Neuregelung der Künstlichen Intelligenz in Südkorea
Südkorea hat als erstes Land der Welt Gesetze erlassen, die den Betrieb von Systemen der Künstlichen Intelligenz regulieren. Ab sofort müssen mit Hilfe von KI erstellte Bilder eindeutig gekennzeichnet werden. Darüber hinaus sind Personen in wichtigen Tätigkeitsbereichen verpflichtet, die Arbeit von Computersystemen zu kontrollieren.
Ziele der neuen Gesetze
Die südkoreanischen Behörden geben an, dass die neuen Gesetze dazu dienen, das Vertrauen der Öffentlichkeit in Künstliche Intelligenz zu stärken und die Sicherheit zu gewährleisten. Das Ministerium für Wissenschaft und ICT bezeichnete diese Gesetzgebung als die zweite ihrer Art weltweit.
Inhalt der Gesetze
Nach dem neuen Gesetz müssen Unternehmen sicherstellen, dass Menschen die Kontrolle über sogenannte „hochleistungsfähige“ KI behalten, insbesondere in Bereichen wie nukleare Sicherheit, Trinkwasserproduktion, Transport, Gesundheitswesen und Finanzdienstleistungen.
Weitere Regelungen verlangen von Unternehmen, die Nutzer im Voraus über Produkte oder Dienstleistungen zu informieren, die hochleistungsfähige oder generative KI nutzen, und die Ergebnisse, die mit KI erzielt werden, deutlich zu kennzeichnen. Dazu gehören auch Deepfakes, die schwer von der Realität zu unterscheiden sind.
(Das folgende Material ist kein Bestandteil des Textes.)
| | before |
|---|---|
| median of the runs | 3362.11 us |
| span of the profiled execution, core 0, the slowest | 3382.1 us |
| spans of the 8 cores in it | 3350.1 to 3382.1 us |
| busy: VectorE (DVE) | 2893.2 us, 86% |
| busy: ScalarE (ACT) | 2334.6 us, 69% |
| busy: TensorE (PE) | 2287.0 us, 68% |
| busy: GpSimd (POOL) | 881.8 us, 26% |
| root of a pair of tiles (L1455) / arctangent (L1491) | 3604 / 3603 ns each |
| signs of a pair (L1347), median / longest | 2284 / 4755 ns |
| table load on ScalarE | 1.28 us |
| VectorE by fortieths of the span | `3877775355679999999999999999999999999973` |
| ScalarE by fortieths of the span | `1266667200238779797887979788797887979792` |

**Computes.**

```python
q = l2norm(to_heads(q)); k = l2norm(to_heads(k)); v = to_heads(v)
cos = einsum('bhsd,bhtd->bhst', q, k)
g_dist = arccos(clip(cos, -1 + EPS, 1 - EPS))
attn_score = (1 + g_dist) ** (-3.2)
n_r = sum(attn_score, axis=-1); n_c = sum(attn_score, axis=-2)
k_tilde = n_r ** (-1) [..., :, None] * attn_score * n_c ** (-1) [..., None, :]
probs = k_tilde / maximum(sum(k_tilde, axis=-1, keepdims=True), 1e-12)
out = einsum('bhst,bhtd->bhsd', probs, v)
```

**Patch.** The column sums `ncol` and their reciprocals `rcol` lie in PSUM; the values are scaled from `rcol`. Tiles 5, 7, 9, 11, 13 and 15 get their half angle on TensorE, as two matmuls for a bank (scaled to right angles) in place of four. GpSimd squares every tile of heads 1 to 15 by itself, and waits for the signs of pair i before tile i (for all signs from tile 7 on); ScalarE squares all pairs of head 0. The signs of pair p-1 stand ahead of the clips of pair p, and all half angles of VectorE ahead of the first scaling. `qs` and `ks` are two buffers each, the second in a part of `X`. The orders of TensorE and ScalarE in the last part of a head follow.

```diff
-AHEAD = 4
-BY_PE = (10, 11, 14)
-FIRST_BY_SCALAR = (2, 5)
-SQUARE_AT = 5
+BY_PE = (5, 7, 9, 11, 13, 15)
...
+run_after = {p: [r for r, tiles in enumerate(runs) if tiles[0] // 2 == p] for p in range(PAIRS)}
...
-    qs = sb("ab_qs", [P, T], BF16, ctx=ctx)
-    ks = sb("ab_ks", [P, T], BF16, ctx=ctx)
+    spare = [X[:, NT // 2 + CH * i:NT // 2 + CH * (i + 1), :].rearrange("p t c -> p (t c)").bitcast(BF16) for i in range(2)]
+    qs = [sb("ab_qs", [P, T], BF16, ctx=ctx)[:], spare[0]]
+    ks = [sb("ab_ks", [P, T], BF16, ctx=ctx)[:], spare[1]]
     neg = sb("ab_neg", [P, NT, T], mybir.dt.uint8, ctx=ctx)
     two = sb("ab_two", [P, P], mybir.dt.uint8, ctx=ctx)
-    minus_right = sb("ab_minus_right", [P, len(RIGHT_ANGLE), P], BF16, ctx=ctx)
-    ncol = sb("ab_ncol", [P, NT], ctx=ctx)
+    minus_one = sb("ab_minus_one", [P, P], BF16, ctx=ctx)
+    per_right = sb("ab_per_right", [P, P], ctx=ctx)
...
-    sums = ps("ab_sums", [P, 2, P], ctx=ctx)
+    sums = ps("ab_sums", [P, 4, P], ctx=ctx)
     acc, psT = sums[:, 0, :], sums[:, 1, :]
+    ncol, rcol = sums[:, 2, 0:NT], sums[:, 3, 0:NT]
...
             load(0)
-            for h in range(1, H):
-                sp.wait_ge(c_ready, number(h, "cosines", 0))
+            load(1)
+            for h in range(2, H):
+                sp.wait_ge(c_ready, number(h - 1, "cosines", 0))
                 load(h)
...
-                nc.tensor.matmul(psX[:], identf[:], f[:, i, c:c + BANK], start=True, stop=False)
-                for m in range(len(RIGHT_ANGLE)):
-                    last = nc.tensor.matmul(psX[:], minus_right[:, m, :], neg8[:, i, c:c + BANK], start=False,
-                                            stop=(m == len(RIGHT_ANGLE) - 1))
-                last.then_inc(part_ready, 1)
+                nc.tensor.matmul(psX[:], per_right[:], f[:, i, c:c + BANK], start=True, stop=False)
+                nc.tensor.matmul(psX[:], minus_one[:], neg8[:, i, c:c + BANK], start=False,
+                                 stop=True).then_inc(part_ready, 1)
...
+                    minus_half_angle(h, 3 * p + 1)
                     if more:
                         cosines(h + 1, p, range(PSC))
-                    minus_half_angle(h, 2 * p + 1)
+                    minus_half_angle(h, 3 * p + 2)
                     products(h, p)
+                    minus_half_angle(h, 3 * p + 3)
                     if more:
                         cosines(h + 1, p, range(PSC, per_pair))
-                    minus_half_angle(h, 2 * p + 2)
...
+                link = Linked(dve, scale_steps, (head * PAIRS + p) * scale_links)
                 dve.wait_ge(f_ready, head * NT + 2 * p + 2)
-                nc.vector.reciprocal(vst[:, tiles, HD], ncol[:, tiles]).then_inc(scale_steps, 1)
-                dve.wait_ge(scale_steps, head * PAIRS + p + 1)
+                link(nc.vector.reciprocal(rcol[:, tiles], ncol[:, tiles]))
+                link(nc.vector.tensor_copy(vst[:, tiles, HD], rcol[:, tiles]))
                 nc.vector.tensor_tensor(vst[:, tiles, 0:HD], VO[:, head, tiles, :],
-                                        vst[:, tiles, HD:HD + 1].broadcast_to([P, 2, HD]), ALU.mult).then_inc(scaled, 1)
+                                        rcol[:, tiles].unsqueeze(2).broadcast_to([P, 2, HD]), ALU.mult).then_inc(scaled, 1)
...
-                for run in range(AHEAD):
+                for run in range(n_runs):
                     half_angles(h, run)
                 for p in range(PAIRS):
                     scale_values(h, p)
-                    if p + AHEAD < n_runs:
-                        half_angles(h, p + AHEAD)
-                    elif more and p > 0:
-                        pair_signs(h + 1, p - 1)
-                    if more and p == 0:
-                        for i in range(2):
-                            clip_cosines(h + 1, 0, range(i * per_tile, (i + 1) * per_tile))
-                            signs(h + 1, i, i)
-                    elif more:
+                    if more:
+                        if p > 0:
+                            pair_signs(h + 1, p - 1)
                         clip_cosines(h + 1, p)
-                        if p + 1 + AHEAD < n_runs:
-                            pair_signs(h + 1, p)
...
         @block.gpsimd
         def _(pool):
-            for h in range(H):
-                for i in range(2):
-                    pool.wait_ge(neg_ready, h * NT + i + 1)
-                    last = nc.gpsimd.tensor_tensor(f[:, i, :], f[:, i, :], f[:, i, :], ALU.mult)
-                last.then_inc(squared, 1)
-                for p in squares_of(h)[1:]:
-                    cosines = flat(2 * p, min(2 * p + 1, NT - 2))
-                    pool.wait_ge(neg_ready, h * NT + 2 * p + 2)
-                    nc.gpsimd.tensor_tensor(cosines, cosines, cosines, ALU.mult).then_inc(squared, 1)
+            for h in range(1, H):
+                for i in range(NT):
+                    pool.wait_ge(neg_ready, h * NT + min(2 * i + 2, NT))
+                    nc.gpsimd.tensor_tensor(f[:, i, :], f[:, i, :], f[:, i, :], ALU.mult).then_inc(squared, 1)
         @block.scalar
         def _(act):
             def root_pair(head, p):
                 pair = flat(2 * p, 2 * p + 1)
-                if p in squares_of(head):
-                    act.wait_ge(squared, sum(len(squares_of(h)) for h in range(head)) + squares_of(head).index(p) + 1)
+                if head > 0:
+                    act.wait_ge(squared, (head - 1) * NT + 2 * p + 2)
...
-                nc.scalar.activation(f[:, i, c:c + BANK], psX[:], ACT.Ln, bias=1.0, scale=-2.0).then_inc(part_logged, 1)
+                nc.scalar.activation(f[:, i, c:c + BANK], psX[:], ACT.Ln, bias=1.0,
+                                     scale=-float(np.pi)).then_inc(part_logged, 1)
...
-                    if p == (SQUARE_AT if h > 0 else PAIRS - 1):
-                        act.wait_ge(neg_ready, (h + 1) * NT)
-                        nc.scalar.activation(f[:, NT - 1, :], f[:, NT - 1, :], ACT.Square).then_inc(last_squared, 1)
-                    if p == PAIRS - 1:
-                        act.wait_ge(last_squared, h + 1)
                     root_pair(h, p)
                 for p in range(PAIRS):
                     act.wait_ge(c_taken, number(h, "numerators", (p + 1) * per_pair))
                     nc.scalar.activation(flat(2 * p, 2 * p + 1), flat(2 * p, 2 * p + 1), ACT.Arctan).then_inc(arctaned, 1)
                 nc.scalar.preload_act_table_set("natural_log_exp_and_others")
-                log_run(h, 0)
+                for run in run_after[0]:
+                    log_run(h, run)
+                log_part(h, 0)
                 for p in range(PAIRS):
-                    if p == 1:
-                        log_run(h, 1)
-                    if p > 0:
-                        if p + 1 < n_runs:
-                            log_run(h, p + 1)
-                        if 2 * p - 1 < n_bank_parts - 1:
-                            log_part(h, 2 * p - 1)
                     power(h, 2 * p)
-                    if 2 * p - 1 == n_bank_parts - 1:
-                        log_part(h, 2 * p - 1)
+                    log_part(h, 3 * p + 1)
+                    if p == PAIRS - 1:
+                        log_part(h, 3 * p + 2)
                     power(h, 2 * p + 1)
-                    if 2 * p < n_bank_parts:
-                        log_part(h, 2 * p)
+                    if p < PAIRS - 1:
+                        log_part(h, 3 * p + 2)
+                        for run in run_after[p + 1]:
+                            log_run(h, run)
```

Übergangsfrist und Strafen
Die Behörden beabsichtigen nicht, Verstöße gegen die neue Gesetzgebung sofort zu bestrafen. Unternehmen wird eine einjährige Übergangsfrist eingeräumt, nach der Verwaltungsstrafen für Gesetzesverstöße verhängt werden. Diese Strafen können erheblich sein: Beispielsweise kann das Fehlen einer Kennzeichnung für generative KI mit einer Geldstrafe von bis zu 30 Millionen Won (ca. 20.400 US-Dollar) belegt werden.
Im Vergleich zu Europa sind diese Strafen jedoch gering. In der EU können Verstöße mit Geldstrafen von 1 % des globalen Umsatzes bei geringfügigen Verstößen bis zu 7 % für Verstöße gegen Verbote zur Nutzung von Hochrisiko-KI geahndet werden.
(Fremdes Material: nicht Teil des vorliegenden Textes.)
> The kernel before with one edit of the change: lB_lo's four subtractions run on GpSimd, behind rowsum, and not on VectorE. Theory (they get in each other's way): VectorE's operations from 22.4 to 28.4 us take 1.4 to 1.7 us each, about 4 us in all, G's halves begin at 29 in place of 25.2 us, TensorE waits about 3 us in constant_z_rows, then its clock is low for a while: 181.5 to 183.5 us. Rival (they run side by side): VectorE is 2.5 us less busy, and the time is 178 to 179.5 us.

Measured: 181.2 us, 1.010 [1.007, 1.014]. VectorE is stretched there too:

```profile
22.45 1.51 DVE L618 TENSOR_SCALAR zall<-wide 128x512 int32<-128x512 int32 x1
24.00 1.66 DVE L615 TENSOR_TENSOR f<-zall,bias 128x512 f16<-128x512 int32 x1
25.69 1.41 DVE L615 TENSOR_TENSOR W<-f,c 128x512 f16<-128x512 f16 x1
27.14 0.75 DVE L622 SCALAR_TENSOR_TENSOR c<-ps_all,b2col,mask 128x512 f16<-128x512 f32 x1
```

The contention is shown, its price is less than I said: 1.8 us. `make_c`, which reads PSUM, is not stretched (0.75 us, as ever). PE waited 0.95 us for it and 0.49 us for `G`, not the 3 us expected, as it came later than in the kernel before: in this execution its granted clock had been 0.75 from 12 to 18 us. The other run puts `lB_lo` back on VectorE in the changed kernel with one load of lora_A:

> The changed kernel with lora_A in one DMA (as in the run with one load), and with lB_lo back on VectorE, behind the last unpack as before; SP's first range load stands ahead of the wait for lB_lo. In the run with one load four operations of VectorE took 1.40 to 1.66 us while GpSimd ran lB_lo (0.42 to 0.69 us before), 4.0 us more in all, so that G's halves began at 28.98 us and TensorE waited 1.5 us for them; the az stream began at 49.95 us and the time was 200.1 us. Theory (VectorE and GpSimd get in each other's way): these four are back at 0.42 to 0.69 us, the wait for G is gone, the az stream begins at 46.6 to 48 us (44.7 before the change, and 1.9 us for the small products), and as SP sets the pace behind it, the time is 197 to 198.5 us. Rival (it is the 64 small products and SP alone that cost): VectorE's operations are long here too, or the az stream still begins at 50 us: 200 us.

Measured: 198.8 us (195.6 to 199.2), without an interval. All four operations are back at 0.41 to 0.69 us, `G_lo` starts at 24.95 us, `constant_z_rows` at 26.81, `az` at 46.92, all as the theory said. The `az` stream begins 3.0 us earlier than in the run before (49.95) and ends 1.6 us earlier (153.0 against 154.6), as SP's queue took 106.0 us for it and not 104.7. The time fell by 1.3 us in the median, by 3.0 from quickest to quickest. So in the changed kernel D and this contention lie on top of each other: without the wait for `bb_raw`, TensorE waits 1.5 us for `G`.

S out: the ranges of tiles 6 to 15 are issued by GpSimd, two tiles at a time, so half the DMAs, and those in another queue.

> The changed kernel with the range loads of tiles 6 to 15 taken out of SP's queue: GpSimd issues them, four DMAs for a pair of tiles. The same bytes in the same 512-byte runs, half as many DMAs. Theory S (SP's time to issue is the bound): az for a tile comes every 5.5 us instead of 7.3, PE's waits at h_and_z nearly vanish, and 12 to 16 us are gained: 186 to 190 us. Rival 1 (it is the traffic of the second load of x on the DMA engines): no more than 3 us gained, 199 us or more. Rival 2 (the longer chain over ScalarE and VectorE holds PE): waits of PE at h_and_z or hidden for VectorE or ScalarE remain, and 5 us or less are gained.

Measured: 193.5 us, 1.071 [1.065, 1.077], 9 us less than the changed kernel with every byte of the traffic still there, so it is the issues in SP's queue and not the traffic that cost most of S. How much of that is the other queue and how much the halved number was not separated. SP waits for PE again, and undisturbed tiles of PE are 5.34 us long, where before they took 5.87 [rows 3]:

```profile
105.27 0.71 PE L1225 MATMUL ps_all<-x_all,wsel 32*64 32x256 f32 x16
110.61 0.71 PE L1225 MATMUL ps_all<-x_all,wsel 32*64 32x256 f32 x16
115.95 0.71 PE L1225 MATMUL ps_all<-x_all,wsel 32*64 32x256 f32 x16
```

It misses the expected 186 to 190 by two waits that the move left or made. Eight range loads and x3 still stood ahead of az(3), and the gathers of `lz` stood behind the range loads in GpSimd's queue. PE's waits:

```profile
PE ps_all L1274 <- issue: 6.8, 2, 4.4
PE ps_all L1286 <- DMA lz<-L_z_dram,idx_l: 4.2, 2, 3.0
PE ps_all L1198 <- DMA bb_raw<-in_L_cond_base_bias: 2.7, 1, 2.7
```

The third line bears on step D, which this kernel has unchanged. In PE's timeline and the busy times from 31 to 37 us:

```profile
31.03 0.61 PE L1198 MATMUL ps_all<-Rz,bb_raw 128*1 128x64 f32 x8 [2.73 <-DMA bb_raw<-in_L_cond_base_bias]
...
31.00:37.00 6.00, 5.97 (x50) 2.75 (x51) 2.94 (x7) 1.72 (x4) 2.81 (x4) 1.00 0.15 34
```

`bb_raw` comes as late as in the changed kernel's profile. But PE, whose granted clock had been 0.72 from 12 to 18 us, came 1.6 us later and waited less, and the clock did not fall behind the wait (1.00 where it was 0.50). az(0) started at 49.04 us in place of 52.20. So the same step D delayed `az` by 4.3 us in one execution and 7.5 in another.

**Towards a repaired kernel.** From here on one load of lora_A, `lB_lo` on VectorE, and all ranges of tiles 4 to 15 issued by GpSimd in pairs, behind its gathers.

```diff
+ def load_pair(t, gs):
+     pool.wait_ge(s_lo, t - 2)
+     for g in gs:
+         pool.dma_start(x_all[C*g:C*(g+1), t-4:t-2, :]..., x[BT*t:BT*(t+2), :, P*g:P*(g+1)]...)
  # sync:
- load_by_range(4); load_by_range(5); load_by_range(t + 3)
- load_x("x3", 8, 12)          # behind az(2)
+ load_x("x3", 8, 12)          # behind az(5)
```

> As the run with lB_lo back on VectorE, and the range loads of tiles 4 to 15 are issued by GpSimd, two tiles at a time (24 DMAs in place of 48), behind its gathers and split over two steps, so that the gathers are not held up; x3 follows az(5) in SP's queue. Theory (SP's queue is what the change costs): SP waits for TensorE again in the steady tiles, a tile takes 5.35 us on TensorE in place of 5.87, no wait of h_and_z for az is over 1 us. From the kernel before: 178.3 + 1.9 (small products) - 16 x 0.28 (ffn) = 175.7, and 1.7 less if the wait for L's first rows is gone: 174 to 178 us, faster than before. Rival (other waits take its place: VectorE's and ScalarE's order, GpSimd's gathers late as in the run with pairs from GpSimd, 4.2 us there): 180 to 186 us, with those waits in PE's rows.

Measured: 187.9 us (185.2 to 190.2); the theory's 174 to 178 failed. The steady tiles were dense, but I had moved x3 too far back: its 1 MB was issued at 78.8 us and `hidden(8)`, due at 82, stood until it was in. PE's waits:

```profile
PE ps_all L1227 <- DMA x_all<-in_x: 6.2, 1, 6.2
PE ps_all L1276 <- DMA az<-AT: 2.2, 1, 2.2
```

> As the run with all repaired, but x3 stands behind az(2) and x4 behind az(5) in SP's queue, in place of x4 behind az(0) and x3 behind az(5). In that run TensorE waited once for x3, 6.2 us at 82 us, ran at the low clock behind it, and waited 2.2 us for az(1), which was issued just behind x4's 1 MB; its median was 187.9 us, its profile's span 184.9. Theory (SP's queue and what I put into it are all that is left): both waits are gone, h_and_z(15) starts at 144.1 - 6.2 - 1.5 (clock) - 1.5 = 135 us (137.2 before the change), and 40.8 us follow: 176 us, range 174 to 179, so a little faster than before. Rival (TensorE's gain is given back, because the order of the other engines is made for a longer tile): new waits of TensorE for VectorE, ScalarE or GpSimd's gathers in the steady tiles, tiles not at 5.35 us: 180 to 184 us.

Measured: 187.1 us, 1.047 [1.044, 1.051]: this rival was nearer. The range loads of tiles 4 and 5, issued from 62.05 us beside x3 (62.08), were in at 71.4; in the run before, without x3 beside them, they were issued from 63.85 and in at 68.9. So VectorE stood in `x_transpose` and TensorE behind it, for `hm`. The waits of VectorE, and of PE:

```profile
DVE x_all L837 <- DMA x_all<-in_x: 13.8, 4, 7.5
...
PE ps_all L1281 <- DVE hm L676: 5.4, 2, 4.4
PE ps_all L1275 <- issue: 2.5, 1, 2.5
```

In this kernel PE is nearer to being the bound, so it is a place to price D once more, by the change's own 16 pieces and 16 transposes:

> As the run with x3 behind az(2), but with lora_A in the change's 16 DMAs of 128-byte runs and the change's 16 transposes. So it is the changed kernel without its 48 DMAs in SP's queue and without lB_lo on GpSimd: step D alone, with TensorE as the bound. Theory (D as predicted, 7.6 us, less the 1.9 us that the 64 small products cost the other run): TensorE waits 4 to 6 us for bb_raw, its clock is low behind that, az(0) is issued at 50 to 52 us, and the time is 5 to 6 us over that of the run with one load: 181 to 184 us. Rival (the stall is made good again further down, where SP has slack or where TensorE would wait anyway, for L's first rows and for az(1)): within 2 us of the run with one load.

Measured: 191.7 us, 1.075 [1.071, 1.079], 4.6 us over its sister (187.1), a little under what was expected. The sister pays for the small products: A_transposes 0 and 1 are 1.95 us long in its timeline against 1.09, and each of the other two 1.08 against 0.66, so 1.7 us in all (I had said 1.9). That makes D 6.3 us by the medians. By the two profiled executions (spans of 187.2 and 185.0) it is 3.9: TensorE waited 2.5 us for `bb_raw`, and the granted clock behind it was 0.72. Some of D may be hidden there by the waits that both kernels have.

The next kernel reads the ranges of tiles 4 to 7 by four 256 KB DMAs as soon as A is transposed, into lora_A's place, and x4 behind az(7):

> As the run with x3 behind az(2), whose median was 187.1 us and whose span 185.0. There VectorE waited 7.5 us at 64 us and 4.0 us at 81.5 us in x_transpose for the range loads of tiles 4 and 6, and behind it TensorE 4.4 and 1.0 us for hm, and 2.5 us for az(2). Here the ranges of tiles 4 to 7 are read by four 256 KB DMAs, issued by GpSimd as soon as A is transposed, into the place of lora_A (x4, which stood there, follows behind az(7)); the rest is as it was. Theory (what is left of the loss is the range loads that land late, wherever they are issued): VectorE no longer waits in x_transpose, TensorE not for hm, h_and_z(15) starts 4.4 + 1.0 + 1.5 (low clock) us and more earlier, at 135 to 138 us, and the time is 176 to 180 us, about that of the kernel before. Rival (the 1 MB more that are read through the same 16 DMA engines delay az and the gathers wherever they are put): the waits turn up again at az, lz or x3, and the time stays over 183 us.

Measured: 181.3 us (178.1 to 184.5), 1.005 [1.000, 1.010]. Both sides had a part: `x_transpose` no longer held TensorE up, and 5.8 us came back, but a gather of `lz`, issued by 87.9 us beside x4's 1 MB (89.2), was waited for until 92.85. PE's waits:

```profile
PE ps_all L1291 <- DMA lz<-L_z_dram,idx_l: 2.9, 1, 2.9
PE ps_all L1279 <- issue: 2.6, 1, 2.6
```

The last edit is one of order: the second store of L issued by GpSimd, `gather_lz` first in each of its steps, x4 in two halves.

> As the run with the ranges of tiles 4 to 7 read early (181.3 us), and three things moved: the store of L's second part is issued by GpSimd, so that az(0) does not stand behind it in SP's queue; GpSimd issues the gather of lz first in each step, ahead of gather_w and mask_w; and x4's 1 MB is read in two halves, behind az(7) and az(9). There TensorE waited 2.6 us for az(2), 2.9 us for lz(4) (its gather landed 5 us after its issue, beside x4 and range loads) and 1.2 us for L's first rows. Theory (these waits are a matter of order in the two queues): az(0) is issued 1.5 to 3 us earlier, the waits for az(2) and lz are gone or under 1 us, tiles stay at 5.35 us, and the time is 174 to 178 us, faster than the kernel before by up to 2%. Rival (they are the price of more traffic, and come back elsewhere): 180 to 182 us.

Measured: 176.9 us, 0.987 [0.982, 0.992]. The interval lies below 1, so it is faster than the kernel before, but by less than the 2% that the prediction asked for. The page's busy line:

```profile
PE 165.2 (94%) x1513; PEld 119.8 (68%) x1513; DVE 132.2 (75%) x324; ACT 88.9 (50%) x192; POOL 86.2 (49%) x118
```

Reaktionen aus der Industrie
Viele Gründer und Führungskräfte südkoreanischer Technologieunternehmen äußern Unmut über die neuen Gesetze. Einige Formulierungen im Gesetz sind nicht präzise genug, was dazu führen könnte, dass Unternehmen von vornherein sicherere, aber weniger innovative Ansätze wählen, um Risiken zu vermeiden.
Der Präsident Südkoreas forderte die Politiker auf, die Bedenken der Branchenvertreter ernst zu nehmen und eine ausreichende Unterstützung für Unternehmensgründungen und Startups zu bieten.
Zukünftige Maßnahmen
Das Ministerium für Wissenschaft und ICT plant die Schaffung einer Plattform mit Empfehlungen sowie eines speziellen Unterstützungszentrums für Unternehmen während der Übergangszeit. Zudem wird weiterhin geprüft, wie die Belastungen für die Industrie minimiert werden können. Eine Verlängerung der Übergangsfrist wird in Betracht gezogen, sollte die Situation in der Industrie dies erfordern.